Spear of Heaven
slowly.
    Only Daruya did not move; and the guides. The men had a look
she had seen in battle, in warriors who had seen too much, whose minds had stopped,
leaving them blankly still. The woman was stronger, or more resilient. She
flinched at the brush of Daruya’s glance, but she steadied herself, lifted her
eyes, met Daruya’s.
    Daruya was prey to both arrogance and impatience, as her
elders never wearied of telling her. But she was not a fool. She spoke very
carefully, choosing her words as meticulously as if she had been addressing the
emperor of a nation with which she could be, if she failed of diplomacy, at
war. “I swear to you by all that I hold holy, that I have harmed not a hair of
their heads, nor done aught but win us free of ambush.”
    Aku’s eyes narrowed. “You did it? Only you?”
    Daruya felt the flush climb her cheeks. “If there is blame,
yes, it is mine alone.”
    “But the other could,” said Aku. “Could have done the same.”

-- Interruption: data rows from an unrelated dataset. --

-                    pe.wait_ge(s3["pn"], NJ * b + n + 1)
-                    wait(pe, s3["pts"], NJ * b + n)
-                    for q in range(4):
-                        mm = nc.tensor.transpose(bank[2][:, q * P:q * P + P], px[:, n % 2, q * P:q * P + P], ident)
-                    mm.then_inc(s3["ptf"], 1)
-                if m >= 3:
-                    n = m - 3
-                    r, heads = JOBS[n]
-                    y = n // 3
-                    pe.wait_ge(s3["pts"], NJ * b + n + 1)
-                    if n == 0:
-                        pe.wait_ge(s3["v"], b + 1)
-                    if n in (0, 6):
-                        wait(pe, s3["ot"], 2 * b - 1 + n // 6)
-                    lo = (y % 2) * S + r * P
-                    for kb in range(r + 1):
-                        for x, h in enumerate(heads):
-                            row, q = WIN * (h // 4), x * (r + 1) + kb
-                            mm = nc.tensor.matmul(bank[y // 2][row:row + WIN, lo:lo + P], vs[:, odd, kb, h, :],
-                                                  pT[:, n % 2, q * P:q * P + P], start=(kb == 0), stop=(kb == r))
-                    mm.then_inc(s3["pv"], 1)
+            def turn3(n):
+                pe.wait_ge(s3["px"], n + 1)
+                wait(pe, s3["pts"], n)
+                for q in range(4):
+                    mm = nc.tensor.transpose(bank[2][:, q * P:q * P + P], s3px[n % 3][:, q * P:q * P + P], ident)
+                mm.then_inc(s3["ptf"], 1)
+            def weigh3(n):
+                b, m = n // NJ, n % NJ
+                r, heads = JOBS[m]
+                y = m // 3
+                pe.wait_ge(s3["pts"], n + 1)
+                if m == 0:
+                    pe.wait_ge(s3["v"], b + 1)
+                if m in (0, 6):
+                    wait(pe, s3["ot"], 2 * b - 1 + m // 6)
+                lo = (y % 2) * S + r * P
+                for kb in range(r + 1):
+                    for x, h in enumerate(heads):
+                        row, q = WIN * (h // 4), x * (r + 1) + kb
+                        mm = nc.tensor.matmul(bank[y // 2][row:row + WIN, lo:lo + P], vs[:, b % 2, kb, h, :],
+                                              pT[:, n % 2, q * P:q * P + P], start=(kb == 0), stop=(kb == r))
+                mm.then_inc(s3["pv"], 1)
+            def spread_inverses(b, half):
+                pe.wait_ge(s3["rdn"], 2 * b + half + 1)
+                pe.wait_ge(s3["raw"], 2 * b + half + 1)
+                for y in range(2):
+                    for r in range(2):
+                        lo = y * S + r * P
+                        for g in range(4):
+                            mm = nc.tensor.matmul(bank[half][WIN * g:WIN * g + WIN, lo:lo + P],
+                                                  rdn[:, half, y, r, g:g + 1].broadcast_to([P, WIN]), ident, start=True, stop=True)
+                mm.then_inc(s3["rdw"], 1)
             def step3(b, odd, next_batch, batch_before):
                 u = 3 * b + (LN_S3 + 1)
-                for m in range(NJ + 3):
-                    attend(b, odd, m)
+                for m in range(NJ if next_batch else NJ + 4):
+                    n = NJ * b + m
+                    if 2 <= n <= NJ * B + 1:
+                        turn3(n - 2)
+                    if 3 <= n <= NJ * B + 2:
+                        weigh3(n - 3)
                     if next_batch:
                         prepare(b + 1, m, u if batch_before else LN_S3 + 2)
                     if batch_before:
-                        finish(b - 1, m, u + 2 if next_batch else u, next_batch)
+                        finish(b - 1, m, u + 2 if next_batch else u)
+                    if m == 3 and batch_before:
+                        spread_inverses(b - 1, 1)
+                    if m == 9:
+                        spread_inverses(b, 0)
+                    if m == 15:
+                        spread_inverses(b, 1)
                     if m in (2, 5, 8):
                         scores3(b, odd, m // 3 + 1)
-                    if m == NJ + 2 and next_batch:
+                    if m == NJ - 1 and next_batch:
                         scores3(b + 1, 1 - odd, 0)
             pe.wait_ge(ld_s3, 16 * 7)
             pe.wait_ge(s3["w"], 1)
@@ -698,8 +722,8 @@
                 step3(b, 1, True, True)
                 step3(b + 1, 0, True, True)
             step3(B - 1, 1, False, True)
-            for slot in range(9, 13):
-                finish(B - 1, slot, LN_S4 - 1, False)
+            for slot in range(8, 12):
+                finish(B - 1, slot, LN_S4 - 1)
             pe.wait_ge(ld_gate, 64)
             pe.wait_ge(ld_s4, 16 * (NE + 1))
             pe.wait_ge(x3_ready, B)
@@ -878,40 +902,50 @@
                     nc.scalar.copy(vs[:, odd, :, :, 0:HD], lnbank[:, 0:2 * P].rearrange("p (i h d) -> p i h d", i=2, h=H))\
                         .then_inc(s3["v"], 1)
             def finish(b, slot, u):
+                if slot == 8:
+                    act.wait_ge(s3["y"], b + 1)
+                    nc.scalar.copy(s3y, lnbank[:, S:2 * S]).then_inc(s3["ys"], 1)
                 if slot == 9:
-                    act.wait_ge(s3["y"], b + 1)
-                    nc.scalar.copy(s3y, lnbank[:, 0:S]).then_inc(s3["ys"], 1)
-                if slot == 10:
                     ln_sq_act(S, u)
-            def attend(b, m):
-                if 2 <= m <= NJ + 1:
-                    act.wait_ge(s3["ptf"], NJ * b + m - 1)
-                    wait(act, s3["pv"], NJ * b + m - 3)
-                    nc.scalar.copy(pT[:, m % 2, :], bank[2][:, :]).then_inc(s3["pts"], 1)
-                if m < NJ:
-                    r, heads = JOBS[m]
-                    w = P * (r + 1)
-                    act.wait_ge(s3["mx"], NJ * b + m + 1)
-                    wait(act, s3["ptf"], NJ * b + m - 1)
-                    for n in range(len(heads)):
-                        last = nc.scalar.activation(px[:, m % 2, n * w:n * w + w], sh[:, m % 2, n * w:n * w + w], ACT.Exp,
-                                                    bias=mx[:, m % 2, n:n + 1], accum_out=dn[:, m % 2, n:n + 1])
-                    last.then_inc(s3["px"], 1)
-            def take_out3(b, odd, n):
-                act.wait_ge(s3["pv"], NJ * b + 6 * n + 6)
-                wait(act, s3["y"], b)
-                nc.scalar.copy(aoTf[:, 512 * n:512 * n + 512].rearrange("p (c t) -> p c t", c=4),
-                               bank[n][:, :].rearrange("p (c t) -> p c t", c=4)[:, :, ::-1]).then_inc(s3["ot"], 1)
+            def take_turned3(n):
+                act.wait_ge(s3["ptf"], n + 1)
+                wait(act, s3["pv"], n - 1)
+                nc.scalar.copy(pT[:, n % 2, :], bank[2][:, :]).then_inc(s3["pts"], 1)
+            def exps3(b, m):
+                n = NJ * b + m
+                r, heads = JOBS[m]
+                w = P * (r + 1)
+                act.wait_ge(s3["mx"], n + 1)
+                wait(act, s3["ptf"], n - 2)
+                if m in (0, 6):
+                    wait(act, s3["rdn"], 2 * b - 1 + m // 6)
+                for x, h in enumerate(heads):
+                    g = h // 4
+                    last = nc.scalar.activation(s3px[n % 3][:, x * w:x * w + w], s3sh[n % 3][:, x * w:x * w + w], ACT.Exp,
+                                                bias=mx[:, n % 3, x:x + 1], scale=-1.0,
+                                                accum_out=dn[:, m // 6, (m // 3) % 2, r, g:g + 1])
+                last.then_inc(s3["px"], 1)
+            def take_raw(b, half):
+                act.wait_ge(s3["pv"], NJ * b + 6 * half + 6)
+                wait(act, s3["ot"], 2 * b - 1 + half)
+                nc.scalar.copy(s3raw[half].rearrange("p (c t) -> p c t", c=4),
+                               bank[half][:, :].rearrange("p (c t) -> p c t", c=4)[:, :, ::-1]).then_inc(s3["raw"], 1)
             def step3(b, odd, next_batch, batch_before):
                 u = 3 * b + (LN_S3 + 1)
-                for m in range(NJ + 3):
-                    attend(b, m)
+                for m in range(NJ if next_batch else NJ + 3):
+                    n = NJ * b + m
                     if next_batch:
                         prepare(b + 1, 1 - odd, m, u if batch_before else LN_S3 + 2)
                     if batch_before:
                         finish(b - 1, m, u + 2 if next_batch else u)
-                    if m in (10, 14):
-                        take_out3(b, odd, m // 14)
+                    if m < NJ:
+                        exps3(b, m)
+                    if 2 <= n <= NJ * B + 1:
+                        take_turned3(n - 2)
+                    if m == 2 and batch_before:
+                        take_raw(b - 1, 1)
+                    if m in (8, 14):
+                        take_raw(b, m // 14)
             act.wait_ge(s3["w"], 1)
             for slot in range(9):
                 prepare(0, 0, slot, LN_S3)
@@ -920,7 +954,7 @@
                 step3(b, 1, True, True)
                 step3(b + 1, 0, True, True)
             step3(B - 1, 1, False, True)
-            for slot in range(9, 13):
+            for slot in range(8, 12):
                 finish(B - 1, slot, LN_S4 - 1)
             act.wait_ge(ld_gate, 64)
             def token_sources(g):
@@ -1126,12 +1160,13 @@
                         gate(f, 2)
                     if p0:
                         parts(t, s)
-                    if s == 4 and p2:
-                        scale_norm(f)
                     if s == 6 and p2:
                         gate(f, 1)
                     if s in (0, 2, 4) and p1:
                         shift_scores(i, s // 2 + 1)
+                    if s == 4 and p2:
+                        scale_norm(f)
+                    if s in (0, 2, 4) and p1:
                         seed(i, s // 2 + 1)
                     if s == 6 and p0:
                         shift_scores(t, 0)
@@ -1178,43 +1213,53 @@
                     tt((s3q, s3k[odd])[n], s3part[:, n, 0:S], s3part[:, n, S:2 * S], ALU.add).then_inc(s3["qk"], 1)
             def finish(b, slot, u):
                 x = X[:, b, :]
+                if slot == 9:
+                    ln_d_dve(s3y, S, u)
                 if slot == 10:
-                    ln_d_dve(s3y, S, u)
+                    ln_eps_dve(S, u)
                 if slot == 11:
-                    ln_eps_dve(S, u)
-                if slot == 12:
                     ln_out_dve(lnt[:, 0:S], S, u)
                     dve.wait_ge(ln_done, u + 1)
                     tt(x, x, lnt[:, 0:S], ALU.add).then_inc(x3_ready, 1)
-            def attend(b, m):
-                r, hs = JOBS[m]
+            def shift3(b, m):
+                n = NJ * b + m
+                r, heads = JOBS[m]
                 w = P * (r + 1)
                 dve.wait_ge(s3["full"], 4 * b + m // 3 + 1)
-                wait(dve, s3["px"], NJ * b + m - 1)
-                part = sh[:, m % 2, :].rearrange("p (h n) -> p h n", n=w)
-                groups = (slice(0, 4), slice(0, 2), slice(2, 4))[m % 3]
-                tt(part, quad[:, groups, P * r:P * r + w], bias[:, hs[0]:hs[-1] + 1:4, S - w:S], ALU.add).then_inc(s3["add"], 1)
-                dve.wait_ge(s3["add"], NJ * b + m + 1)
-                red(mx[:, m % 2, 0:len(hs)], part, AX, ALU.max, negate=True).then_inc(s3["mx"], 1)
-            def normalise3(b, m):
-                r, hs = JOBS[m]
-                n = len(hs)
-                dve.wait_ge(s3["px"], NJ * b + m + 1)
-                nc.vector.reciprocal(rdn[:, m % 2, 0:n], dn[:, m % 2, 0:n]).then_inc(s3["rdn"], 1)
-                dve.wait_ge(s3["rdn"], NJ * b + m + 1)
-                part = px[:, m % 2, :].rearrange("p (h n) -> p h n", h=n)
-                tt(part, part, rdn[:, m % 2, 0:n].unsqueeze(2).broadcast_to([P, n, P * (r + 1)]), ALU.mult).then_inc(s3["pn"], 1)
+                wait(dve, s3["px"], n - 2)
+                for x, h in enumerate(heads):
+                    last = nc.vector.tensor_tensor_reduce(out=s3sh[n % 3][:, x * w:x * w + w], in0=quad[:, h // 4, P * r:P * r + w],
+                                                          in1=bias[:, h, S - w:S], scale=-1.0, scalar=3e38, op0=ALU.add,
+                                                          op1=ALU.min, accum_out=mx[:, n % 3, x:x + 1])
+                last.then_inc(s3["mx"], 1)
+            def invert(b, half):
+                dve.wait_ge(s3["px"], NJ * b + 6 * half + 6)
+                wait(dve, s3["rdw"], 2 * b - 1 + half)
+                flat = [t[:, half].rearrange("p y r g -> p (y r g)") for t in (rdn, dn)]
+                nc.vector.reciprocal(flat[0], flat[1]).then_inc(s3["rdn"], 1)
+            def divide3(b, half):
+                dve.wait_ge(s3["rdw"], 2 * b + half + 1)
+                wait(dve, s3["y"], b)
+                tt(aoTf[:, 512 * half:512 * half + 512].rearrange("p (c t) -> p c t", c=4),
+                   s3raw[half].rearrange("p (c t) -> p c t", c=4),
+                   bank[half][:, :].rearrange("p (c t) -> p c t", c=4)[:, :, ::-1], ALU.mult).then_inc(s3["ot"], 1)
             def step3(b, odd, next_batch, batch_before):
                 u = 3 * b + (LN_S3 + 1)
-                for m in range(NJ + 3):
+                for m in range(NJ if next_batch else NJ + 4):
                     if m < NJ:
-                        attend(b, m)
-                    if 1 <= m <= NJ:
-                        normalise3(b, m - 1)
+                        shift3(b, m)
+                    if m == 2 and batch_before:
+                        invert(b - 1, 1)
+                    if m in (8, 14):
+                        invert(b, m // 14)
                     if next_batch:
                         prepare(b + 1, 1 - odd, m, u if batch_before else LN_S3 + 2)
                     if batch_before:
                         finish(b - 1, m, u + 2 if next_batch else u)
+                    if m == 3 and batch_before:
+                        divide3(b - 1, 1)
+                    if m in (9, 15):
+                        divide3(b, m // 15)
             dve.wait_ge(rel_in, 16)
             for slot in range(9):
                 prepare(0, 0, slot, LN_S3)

    She meant Vanyi. Daruya hesitated. To lie, to prevaricate,
to tell the truth . . . “She did nothing.”
    “She would have,” Aku said. Perceptive, for a woman who had
no magic. She was no longer quite so afraid. “I see that you’re very foreign.”
    “Very,” said Daruya, a little at a loss. She thought she
understood what the woman was getting at. But she could not be certain—even
knowing what thoughts ran through that brain, both the spoken and the unspoken.
“We’re still mortal,” she said. “Still human. We’re not gods, nor demons,
either.”
    “So you say,” said Aku. She struck her ox with the goad,
urging it forward onto the track the caravan had taken. Her husbands, stirring
at last, fell in behind her.
    Daruya, left alone, baffled, a little angry, had the
presence of mind to sweep the land round about. Nothing threatened. The bandits
were still running. Already the tale had grown, the caravan swelled into an
army of devils armed with thunderbolts. By the time it passed into rumor, it
would be a battle of gods, into which the bandits had fallen by accident and
barely escaped alive.
    None of which mattered now, with guides who could turn
traitor and lead them all into a crevasse. What dishonor would there be in
that? Not only were they foreigners; they were mages.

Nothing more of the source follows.